32% of Spanish companies were victim of some type of cyberattack in 2016, according to the International Business Report from the consultancy company Grant Thornton. This percentage also includes law firms, for whom suffering a cyberattack could result in serious problems, given the quantity of confidential information and personal data that they manage.
How can law firms protect themselves against the risk of a cyberattack? In this post we outline 10 tips to avoid a cyberattack in your law firm.
This post is also available in Spanish.
Cyberattacks in law firms
Many cyberattacks are already affecting law firms.
Recently, a variant of the ransomware software Petya affected the DLA Piper law firm, which has offices in more than 40 countries. Four days after the cyberattack, its lawyers were still unable to access their email accounts.
And in the case of the leak of confidential documents known as the Panama Papers, Mossack Fonseca, the law firm that fell victim to the theft, denounced that the cause was a cyberattack from a European hacker.
Although in this later case it was not confirmed that the leak of confidential information was caused by a cybercriminal, there is no doubt that law firms are vulnerable to cyberattacks. And suffering from one may cause economic and property damages to your clients, also resulting in a reputational crisis.

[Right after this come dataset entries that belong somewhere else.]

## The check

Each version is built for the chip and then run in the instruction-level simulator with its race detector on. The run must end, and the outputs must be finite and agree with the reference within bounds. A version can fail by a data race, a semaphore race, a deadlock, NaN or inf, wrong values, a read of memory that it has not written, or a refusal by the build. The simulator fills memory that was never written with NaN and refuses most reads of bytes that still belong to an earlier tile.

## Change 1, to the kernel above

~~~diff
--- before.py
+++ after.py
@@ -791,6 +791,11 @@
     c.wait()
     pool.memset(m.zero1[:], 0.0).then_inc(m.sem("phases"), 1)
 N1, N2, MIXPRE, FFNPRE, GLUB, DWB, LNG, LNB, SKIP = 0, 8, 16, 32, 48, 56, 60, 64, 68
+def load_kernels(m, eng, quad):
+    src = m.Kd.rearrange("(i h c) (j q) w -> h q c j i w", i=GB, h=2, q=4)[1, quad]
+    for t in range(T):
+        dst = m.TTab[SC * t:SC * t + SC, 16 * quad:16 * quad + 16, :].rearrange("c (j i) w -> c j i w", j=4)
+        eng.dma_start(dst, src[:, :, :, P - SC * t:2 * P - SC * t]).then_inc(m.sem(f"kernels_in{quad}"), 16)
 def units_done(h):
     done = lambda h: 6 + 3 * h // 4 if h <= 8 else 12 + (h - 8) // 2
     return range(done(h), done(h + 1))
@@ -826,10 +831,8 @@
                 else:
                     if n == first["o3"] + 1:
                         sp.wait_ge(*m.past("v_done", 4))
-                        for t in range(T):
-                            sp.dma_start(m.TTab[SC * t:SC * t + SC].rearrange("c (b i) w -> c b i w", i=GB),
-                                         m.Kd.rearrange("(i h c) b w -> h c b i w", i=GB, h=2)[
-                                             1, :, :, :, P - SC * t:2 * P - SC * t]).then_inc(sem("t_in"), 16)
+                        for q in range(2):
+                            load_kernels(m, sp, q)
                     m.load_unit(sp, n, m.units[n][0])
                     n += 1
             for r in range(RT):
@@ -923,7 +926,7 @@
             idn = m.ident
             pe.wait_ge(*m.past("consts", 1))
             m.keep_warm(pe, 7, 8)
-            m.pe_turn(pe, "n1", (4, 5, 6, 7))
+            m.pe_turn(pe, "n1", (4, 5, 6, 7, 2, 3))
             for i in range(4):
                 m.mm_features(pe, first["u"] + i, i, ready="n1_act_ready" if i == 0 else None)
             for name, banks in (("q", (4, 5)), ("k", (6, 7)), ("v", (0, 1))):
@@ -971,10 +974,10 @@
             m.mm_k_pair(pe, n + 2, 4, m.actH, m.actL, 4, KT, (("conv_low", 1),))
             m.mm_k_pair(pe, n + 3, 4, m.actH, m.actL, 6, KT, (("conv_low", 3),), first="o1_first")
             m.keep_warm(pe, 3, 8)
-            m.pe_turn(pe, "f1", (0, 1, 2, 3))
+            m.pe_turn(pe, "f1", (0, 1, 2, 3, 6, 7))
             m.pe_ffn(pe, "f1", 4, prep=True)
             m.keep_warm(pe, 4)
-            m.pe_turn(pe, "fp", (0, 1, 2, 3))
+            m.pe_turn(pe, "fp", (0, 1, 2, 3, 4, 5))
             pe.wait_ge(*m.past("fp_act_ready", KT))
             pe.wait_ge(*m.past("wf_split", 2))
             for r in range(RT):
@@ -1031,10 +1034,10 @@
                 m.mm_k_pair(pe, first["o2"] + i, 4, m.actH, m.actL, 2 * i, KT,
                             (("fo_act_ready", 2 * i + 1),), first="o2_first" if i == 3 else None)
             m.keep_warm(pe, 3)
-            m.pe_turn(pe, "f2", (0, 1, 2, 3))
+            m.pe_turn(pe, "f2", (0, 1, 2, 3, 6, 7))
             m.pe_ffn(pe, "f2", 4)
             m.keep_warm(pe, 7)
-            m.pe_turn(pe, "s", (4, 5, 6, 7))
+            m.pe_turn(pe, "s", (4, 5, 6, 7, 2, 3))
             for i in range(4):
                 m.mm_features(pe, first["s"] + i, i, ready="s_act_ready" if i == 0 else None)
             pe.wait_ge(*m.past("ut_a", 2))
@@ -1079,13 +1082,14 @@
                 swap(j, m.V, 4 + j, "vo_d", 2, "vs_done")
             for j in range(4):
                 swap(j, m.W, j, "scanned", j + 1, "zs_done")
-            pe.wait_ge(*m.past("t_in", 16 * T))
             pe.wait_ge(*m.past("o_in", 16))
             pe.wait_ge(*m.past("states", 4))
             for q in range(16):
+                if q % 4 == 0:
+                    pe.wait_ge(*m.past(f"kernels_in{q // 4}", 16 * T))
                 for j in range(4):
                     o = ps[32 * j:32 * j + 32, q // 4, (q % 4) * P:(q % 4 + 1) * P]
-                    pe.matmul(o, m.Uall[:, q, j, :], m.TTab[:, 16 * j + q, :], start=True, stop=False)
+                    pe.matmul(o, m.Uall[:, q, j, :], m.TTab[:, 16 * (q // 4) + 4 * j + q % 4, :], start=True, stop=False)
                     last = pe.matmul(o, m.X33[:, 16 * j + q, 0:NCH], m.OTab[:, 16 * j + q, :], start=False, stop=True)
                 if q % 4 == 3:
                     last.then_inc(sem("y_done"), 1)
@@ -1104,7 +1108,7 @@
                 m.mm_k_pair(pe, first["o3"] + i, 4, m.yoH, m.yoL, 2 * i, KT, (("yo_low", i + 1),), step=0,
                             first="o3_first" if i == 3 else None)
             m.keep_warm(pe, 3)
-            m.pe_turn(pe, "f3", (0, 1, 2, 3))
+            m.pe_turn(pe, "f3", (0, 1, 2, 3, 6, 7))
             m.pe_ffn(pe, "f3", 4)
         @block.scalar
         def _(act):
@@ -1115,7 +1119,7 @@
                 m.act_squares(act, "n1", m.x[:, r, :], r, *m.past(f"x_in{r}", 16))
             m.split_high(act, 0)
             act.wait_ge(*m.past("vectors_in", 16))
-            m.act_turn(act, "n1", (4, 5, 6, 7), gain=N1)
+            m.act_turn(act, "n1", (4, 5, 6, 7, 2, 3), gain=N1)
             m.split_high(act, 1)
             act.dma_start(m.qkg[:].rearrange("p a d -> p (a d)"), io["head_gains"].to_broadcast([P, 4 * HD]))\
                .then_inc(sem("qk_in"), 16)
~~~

32% of Spanish companies suffered a cyberattack in 2016 according to the
consultancy company Grant Thornton.
Source in Spanish: Expansión
It's no secret that law firms handle and store confidential information and personal data from clients on their servers: financial history, criminal and medical records, intellectual property, court testimony, etc.
And all of this material is susceptible to extortion, through theft or blackmail, which is possible thanks to the virus called ransomware. This computer program can block access to devices and encrypt documents or files.
If devices are infected and blocked with this malicious software, you loose access - and therefore control - of all the information these encrypted files or documents contain. And in order to decrypt them, the hacker responsible for the attack usually asks for money, normally in the form of bitcoins.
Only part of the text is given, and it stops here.